Sten Christensen

Personal information
- Date of birth: 18 December 1965 (age 60)
- Place of birth: Denmark
- Height: 1.89 m (6 ft 2 in)
- Position: Goalkeeper

Senior career*
- Years: Team / Apps / (Gls)
- 1992: Brøndby / 4 / (0)
- Hvidovre

= Sten Christensen =

Danish footballer (born 1965)

Sten Christensen (born 18 December 1965) is a Danish former professional footballer who played as a goalkeeper.

==Club career==
In 1992, Christensen joined Brøndby. Christensen made his debut for the club on 16 August 1992 in a 3–3 Superligaen draw against Frem. During his time at Brøndby, Christensen would make three more Superligaen appearances for the club, primarily serving as a deputy to Mogens Krogh. Christensen would later join Hvidovre, making 15 league appearances in the 1996–97 Danish Superliga season, following Hvidovre's promotion to the top flight.

==Coaching career==
In 2008, Christensen returned to Brøndby as a goalkeeping coach.

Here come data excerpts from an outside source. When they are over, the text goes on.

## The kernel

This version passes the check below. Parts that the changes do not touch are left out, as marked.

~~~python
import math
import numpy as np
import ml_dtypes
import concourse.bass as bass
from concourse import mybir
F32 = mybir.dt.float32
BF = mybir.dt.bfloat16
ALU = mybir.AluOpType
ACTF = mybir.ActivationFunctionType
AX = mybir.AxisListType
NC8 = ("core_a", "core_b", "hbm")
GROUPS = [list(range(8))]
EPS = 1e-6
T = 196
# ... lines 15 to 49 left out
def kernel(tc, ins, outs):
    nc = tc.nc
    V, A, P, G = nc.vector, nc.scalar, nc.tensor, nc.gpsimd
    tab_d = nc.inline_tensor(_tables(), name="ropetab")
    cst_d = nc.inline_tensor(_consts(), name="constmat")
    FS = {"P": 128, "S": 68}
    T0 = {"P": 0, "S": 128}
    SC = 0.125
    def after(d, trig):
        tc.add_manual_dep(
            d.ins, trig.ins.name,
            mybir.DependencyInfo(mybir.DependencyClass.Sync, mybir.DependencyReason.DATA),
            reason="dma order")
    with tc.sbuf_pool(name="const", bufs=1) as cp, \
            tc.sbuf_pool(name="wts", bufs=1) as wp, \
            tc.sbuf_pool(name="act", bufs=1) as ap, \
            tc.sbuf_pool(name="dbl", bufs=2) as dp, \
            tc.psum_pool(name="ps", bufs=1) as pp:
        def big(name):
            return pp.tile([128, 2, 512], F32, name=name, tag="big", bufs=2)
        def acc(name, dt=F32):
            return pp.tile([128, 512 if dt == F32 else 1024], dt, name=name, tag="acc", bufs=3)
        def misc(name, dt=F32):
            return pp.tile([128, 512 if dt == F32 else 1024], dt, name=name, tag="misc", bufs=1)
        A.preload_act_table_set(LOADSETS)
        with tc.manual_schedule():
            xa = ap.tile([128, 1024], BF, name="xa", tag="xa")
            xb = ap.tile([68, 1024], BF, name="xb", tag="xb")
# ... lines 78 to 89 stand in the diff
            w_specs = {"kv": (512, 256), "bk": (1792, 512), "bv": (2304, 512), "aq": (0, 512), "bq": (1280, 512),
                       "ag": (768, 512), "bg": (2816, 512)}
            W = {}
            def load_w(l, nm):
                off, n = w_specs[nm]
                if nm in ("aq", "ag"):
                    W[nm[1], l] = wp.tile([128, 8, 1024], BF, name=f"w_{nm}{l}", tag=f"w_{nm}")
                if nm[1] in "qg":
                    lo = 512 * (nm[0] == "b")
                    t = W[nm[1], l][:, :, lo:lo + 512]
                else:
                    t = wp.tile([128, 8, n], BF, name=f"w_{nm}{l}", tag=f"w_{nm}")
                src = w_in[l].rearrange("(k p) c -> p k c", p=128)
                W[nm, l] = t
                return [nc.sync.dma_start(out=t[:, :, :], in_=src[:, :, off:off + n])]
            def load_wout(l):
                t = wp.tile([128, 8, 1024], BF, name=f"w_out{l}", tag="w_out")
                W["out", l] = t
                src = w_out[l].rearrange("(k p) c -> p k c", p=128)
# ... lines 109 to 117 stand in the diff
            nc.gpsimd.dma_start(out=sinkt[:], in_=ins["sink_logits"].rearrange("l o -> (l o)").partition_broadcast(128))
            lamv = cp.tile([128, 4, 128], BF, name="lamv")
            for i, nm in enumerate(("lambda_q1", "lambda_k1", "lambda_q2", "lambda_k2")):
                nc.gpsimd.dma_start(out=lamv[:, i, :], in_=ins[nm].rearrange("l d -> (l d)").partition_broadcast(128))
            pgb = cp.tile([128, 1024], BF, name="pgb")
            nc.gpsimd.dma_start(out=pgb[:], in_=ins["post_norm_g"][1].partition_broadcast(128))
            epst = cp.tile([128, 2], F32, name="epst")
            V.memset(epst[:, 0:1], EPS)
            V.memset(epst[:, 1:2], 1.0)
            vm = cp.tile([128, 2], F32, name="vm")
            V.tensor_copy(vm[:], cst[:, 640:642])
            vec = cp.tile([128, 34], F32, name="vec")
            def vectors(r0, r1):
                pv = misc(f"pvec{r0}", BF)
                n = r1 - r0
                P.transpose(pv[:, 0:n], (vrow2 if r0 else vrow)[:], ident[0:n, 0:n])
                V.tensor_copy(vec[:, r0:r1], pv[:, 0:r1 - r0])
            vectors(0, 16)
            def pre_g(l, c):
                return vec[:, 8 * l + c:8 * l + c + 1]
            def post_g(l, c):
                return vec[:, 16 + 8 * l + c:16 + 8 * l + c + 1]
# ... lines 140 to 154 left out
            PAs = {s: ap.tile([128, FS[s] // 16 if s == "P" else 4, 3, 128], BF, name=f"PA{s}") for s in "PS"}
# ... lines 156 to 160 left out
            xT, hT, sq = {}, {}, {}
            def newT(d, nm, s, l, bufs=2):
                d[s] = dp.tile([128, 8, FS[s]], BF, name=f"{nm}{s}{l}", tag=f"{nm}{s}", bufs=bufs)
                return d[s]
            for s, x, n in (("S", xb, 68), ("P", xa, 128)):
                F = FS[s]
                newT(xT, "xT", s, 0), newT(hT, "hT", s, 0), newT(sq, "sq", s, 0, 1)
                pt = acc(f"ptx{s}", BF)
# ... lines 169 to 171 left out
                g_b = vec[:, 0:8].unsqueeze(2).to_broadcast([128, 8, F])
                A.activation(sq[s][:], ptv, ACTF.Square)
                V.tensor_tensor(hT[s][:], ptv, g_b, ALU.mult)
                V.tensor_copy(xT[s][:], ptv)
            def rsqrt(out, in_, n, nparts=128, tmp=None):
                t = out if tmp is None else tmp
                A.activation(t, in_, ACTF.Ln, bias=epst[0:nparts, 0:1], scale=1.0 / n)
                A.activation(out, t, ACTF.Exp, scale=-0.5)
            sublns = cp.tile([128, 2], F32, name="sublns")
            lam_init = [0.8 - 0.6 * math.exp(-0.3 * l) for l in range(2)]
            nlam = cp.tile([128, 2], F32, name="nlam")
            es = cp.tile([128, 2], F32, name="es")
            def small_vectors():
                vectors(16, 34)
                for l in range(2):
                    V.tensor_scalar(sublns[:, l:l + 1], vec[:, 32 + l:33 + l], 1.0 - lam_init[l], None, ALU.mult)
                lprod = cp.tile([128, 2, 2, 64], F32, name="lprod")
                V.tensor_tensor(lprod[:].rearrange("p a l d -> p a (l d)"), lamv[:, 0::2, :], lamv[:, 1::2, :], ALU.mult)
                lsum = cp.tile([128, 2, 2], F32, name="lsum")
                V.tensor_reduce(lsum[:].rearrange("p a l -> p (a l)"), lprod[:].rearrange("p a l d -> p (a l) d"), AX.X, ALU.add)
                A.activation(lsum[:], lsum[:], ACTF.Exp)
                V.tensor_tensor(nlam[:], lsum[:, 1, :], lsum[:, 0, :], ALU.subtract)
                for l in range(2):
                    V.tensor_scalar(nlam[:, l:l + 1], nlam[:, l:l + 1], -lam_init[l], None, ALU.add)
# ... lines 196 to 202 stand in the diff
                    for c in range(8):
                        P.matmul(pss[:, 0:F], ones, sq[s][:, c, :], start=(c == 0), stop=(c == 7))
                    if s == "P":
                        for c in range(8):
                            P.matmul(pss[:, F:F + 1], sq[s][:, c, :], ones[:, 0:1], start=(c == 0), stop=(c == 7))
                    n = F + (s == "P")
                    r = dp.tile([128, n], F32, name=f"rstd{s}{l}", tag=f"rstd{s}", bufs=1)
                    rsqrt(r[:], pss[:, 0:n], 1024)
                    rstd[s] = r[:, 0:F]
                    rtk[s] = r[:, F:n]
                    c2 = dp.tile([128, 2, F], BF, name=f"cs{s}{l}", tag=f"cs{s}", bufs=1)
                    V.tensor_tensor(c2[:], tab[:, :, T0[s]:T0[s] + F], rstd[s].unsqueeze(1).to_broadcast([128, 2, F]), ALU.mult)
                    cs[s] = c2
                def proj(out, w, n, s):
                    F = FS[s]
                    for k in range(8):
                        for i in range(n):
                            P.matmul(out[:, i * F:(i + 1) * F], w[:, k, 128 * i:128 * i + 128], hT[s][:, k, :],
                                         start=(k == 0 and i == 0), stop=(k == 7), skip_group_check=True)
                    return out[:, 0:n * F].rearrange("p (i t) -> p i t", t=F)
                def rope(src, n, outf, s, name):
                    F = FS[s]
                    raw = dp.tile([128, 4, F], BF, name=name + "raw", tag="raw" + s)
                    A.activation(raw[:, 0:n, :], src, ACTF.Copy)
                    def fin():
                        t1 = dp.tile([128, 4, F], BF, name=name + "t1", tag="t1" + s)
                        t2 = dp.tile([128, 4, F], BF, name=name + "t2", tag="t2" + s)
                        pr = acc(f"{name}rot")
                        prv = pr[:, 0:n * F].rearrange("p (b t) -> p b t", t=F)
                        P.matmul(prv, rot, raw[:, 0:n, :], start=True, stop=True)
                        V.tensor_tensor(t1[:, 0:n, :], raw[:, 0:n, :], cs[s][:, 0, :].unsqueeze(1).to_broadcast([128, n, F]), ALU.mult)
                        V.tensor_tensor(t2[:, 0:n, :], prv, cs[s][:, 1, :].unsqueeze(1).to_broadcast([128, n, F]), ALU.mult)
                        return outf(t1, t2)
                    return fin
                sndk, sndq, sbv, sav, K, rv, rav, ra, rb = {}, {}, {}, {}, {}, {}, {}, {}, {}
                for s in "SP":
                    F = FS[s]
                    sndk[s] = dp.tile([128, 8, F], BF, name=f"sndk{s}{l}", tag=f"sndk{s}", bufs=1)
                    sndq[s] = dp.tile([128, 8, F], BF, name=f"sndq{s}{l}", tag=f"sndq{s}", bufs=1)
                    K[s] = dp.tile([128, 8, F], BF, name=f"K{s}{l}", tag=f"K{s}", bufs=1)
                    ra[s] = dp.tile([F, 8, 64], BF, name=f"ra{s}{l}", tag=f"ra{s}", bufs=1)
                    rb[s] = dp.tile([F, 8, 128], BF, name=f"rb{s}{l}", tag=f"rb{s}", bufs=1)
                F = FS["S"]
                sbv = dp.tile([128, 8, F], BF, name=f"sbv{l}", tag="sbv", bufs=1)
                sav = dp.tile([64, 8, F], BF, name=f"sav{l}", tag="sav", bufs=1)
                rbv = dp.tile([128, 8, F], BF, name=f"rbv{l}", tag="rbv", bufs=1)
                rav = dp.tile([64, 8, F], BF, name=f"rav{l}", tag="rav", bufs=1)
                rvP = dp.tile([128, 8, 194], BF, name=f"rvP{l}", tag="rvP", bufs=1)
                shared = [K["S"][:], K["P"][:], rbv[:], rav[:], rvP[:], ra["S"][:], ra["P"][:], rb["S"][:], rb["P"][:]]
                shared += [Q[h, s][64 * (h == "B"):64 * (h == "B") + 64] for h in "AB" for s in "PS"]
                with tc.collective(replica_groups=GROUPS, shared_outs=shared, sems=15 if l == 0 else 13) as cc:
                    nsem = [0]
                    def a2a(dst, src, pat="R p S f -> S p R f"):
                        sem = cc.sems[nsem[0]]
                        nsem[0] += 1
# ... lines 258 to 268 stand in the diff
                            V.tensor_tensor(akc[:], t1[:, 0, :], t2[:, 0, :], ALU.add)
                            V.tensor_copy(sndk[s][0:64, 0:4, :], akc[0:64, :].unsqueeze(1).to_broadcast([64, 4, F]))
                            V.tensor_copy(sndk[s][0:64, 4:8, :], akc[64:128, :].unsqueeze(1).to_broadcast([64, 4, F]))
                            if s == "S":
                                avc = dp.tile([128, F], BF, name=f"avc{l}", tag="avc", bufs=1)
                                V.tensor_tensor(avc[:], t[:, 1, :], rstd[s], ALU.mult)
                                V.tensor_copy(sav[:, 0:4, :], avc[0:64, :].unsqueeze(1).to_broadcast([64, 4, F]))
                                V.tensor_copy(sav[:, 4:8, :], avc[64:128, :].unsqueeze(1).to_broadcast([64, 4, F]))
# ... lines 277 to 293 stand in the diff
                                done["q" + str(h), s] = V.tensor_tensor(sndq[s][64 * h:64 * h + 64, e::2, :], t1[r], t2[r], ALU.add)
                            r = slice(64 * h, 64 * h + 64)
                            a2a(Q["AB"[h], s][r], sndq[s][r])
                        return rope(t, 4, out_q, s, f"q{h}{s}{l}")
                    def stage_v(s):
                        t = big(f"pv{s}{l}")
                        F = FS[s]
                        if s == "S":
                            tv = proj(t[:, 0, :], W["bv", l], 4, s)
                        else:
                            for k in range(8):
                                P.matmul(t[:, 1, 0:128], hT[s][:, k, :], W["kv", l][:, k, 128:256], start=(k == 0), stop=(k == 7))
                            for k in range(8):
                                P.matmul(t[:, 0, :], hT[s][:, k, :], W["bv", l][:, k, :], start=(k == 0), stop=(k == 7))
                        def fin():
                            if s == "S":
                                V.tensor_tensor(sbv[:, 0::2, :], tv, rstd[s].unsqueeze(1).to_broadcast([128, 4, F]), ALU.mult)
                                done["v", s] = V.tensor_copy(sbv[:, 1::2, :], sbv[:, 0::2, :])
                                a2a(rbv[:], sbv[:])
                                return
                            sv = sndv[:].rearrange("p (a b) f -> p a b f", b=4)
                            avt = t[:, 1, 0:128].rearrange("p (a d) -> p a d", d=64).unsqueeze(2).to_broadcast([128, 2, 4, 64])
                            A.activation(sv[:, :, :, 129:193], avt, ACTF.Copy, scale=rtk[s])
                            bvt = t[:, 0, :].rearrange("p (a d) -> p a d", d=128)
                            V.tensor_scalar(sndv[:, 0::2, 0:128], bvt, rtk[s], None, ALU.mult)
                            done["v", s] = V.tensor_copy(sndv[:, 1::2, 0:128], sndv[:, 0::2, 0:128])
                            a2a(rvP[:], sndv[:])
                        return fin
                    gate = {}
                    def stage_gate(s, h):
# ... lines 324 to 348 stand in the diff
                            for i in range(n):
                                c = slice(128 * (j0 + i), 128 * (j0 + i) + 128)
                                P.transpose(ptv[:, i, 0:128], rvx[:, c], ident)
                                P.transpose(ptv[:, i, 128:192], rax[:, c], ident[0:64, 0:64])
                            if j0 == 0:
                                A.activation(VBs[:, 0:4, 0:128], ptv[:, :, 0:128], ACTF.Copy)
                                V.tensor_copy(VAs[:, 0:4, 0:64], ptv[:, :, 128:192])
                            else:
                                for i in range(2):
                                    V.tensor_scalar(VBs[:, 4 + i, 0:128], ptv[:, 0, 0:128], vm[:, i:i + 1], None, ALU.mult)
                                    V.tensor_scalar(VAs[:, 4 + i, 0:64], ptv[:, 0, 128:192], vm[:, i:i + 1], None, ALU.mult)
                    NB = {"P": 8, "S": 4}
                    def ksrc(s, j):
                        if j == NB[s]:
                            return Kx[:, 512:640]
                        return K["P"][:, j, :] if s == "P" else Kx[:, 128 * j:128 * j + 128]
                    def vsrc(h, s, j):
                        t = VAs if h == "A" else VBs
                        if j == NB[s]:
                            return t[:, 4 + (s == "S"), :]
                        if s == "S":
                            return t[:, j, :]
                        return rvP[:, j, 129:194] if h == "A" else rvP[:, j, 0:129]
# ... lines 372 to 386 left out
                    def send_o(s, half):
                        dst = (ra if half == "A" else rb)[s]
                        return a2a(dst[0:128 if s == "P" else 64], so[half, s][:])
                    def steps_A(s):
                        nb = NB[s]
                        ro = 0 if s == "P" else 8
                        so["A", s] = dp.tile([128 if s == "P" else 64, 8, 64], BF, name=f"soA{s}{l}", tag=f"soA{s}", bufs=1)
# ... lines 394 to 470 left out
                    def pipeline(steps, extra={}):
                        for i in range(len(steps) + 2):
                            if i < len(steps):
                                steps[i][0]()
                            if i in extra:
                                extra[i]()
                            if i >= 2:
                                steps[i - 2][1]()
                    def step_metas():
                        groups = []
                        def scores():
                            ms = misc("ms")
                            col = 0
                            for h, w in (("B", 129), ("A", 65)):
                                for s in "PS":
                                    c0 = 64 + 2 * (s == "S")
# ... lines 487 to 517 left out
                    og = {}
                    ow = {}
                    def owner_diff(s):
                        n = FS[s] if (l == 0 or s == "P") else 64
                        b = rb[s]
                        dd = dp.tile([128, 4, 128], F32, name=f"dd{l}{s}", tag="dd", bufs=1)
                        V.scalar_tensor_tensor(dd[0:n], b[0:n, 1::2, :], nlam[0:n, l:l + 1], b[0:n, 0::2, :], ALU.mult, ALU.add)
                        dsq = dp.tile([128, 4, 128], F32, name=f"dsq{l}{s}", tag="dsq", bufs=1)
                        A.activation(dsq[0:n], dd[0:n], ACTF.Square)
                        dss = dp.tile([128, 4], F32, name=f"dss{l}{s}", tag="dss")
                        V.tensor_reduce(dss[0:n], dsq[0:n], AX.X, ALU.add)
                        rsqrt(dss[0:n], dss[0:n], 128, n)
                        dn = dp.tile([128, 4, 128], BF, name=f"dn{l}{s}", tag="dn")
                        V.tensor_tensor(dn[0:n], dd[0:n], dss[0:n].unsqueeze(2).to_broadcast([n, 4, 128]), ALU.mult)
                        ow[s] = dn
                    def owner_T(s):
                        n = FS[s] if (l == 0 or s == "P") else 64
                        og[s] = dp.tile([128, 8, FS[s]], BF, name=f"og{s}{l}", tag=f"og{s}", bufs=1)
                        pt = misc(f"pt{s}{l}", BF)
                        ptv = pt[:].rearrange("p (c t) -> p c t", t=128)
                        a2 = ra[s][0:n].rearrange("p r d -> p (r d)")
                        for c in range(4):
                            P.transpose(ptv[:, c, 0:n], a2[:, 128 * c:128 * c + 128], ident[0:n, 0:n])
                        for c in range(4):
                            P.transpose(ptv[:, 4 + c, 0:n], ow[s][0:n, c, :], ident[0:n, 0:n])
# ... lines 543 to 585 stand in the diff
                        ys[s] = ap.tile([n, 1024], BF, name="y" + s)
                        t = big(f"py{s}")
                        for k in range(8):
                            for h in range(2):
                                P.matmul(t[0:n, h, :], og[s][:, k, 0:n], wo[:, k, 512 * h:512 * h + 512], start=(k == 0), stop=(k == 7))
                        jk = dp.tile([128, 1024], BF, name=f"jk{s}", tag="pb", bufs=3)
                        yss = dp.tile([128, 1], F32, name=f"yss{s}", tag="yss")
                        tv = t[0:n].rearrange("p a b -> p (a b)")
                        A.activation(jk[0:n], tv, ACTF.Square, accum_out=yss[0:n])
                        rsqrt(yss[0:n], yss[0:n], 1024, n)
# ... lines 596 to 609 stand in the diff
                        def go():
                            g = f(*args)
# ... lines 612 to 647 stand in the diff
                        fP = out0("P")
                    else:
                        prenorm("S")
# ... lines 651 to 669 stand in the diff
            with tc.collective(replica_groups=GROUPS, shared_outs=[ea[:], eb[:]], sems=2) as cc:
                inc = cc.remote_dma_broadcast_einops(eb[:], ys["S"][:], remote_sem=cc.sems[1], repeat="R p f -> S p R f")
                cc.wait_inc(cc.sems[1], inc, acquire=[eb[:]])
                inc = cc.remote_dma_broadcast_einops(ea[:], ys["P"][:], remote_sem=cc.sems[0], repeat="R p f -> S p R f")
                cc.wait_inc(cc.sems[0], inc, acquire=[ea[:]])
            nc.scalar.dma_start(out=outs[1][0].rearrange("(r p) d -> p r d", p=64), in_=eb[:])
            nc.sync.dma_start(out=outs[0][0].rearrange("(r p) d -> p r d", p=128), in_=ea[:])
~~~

In July 2012, English club Chelsea recruited Christensen as a scout, whilst he was still employed at Brøndby. A subsequent 2018 investigation by Football Leaks and Danish newspaper Politiken revealed there was no evidence Christensen performed any scouting duties whilst employed at the club on an £11,400 per month salary. Christensen left Brøndby at the end of 2018.

==Personal life==
Christensen's son, Andreas, is a current international footballer for Denmark.